Did you hear about the kidnapping at school?
He woke up.
"Your Colonoscopy went well, I understand." Said Sherlock to Watson.
"No s**t, Sherlock."
There was an Old Man with a gong,
Who bumped at it all day long.
But they called out, no more,
You're a horrid old bore,
So they smashed that Old Man with a gong.
Yo momma’s so fat that she should probably be worried about the increased risk of cardiovascular disease.
My Dad said to me, "Son, I wanted you to know you were adopted."
I shouted, "You're kidding! Really?"
He said, "Yes. Get your things together, they're coming to pick you up in an hour."
What do you call a blonde with half a brain? Gifted!
A blond rings up an airline.
She asks, "How long are your flights from America to England?"
The woman on the other end of the phone says, "Just a minute..."
The blond says, "Thanks!" and hangs up the phone.
Two sociologists are sitting by the pool. One turns to the other and asks, "Have you read Marx?" to which he replies, "Yes, it's these damn wicker chairs."

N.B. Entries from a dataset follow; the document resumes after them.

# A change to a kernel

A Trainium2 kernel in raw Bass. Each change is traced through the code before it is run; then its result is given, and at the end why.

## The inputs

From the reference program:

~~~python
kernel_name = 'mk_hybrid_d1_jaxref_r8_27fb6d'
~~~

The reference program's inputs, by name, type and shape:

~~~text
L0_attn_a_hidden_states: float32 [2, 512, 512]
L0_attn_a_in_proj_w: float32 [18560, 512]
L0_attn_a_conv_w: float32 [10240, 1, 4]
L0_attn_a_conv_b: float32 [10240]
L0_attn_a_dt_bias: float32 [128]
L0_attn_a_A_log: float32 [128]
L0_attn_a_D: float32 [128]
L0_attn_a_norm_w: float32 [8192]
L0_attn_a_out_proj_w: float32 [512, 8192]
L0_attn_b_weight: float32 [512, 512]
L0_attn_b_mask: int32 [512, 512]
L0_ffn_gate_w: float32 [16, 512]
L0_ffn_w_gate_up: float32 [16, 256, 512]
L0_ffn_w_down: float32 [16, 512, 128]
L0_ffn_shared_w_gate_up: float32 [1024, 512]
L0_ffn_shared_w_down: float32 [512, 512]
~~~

Why do Norwegians build their own tables?
No Ikea!
How do you get an Art Major off your front door step?
Pay for the PIZZA!
How do you change a blonde's mind? A1: Blow in her ear. A2: Buy her another beer.
Roses are green,
Violets are blue,
I’m colorblind.
What is Forest Gump’s password? 1Forest1.
There was a young lady of Kent.
Whose nose was most awfully bent.
She followed her nose,
One day, I suppose,
And no one knows which way she went.
Why do men name their penises? Because they don't like the idea of having a stranger make 90 percent of their decisions.
What does a man consider a seven-course meal? A pizza and a six pack.
If I had a dollar for every existential crisis I’ve ever had...
Does money even matter?
Why did the chicken cross the road?
To bock traffic.
Being in a nudist colony probably takes all the fun out of Halloween.
You know you’re getting old when…
Things you buy now won’t wear out.
There was an Old Man of Columbia,
Who was thirsty, and called out for some beer;
But they brought it quite hot,
In a small copper pot,
Which disgusted that man of Columbia.
Chuck Norris beat the sun in a staring contest.
There was a Young Lady of Welling,
Whose praise all the world was a-telling;
She played on a harp,
And caught several carp,
That accomplished Young Lady of Welling.